Эта версия за истекшие сорок лет, а особенно после начала перестройки, когда говорить и писать стало можно о чем угодно, была много раз оспорена, проверена, перепроверена, но, как сказала в одном из интервью старшая дочь Шукшина Екатерина Васильевна: до тех пор, пока мне не докажут обратное, буду считать, что смерть была естественной. Однако был у нее мистический шлейф в духе поздних шукшинских рассказов.
«Удивительное совпадение. За день до смерти Василий Макарович сидел в гримерной, ожидая, когда мастер-гример начнет работать, — вспоминал Юрий Никулин. — Он взял булавку, опустил ее в баночку с красным гримом и стал рисовать что-то, чертить на обратной стороне пачки сигарет “Шипка”. Сидевший рядом Бурков спросил:
— Что ты рисуешь?
— Да вот видишь, — ответил Шукшин, показывая, — вот горы, небо, дождь, ну, в общем, похороны…
Бурков обругал его, вырвал пачку и спрятал в карман.

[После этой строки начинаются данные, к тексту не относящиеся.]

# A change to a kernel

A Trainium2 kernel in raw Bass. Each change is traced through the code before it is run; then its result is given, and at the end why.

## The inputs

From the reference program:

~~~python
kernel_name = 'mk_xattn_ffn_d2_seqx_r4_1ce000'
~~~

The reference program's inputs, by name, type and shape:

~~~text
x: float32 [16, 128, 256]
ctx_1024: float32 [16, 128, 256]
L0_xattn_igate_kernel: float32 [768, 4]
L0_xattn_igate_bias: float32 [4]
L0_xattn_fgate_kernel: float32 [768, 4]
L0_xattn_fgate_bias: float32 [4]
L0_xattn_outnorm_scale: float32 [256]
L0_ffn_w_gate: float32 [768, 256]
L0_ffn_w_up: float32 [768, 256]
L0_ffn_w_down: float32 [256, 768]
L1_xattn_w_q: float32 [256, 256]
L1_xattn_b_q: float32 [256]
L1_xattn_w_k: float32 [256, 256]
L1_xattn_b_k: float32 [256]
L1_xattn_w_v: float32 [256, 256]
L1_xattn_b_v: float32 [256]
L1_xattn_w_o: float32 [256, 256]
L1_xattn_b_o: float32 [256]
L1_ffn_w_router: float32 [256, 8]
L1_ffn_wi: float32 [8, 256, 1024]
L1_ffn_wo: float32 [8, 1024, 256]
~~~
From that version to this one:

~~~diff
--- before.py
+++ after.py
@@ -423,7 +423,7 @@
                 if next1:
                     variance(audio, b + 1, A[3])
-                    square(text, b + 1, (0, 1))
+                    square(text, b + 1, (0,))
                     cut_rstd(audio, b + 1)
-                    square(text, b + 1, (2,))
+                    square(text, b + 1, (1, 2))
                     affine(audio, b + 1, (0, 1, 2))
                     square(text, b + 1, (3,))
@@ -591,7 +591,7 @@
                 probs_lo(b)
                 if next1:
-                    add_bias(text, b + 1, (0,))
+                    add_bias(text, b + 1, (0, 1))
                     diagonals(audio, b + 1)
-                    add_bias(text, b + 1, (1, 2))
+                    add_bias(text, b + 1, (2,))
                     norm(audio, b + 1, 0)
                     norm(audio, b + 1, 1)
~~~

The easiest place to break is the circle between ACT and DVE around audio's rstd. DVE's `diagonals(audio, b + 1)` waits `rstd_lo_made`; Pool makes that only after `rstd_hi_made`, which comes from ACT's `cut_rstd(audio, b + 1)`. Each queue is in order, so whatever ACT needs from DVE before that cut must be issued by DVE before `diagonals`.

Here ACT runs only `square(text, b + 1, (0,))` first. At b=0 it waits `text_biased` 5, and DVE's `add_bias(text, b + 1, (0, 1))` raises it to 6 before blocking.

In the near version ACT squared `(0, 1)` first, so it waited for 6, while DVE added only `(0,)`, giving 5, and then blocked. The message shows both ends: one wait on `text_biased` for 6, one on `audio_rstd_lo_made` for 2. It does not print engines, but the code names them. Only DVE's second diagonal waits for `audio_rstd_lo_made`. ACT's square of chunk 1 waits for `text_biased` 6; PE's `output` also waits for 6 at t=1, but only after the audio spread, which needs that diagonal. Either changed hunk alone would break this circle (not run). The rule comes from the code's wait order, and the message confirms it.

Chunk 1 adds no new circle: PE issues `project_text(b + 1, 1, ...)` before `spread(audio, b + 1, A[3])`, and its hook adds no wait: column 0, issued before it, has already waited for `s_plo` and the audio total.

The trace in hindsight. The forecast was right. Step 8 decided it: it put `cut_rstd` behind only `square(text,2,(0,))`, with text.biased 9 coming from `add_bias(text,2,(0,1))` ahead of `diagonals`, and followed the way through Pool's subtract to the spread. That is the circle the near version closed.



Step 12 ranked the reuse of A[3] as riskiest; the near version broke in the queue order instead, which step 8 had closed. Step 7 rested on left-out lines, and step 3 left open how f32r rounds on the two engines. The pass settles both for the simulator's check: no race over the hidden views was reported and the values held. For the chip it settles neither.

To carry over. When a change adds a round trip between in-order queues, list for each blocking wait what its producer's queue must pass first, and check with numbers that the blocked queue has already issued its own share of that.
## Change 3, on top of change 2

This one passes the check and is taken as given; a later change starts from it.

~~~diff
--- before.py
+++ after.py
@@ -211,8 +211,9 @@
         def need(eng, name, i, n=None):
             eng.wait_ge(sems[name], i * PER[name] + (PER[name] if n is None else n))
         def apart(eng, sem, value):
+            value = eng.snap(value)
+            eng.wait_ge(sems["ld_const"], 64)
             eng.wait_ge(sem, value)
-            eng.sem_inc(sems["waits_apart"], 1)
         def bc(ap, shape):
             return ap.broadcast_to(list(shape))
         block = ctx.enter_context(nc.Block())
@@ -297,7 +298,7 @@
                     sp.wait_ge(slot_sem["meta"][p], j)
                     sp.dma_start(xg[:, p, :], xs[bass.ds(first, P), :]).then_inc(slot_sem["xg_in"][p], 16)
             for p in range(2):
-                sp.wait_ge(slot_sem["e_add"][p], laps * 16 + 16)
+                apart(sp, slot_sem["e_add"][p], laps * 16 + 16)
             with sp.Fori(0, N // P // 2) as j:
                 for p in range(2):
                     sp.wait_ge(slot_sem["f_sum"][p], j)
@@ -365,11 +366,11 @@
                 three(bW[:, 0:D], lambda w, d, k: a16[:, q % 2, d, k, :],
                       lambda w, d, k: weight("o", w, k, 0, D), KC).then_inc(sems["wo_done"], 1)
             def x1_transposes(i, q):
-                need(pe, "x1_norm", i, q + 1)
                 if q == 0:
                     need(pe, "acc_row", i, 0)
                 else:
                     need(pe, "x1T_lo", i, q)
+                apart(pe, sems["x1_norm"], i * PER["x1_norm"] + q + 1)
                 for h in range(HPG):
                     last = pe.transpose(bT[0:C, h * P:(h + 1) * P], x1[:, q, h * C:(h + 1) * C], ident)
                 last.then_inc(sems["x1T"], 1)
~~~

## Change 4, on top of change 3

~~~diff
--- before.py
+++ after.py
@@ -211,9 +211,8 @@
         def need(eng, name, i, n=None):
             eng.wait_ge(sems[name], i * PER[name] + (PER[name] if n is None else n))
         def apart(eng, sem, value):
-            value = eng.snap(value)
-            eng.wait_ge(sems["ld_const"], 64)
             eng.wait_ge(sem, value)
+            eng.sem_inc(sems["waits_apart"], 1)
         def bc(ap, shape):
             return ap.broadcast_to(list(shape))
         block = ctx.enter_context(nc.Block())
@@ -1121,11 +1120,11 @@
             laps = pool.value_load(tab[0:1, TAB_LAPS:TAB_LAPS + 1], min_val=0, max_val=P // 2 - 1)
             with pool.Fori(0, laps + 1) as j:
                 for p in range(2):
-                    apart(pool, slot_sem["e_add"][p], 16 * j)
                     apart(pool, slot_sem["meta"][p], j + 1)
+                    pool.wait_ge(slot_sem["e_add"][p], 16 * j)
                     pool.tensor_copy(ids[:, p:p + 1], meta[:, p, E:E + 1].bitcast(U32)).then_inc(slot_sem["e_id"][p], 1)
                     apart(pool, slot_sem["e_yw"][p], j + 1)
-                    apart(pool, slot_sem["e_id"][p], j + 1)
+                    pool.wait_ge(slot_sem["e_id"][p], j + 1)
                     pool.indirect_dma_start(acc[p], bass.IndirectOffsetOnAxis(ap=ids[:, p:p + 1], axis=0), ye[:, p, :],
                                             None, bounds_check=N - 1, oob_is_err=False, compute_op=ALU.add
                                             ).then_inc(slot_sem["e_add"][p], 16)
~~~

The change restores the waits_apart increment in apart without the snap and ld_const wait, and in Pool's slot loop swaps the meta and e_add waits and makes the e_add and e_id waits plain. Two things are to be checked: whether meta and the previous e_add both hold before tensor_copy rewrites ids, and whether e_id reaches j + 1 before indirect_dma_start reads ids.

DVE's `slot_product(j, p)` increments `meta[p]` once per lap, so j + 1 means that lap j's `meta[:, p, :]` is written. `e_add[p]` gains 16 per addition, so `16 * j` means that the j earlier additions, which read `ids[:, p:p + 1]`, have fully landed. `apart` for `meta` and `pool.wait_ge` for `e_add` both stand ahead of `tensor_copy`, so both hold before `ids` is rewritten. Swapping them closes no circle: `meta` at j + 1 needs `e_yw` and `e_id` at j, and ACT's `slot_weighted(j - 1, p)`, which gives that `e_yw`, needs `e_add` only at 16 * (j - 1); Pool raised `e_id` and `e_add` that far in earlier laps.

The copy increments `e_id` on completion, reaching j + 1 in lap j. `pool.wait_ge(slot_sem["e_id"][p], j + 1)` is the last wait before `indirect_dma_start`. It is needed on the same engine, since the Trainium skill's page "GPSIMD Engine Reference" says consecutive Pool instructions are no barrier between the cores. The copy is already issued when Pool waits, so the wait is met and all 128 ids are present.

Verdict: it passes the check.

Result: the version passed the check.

Так до сих пор он и хранит у себя эту пачку сигарет с рисунком Василия Макаровича».
А вот пространный отрывок из книги Владимира Коробова, ценный тем, что был написан благодаря общению автора с Георгием Бурковым.
«1 октября 1974 года в киногруппе “Они сражались за Родину” был обычный и совсем нетрудный съемочный день, основная работа была уже позади. Шукшин — накануне много говорили о “Разине”, разрешение на запуск которого было наконец получено, — чувствовал себя усталым и разбитым. Они решили с Бурковым после съемок съездить в станицу Клетскую, снять усталость в бане.
…Поехали на “газике” в Клетскую. Молодой шофер Паша неудачно развернулся и нечаянно переехал неосторожную станичную кошку. Шукшина начали бить нервные судороги, он с трудом успокоился. Перед баней шофер рассказал старику-хозяину (отцу заведующего местной кинофикацией) о дорожном происшествии. “Не к добру, — сказал старик, — к большой беде примета… Ну, да это раньше в приметы верили, сейчас все не так…”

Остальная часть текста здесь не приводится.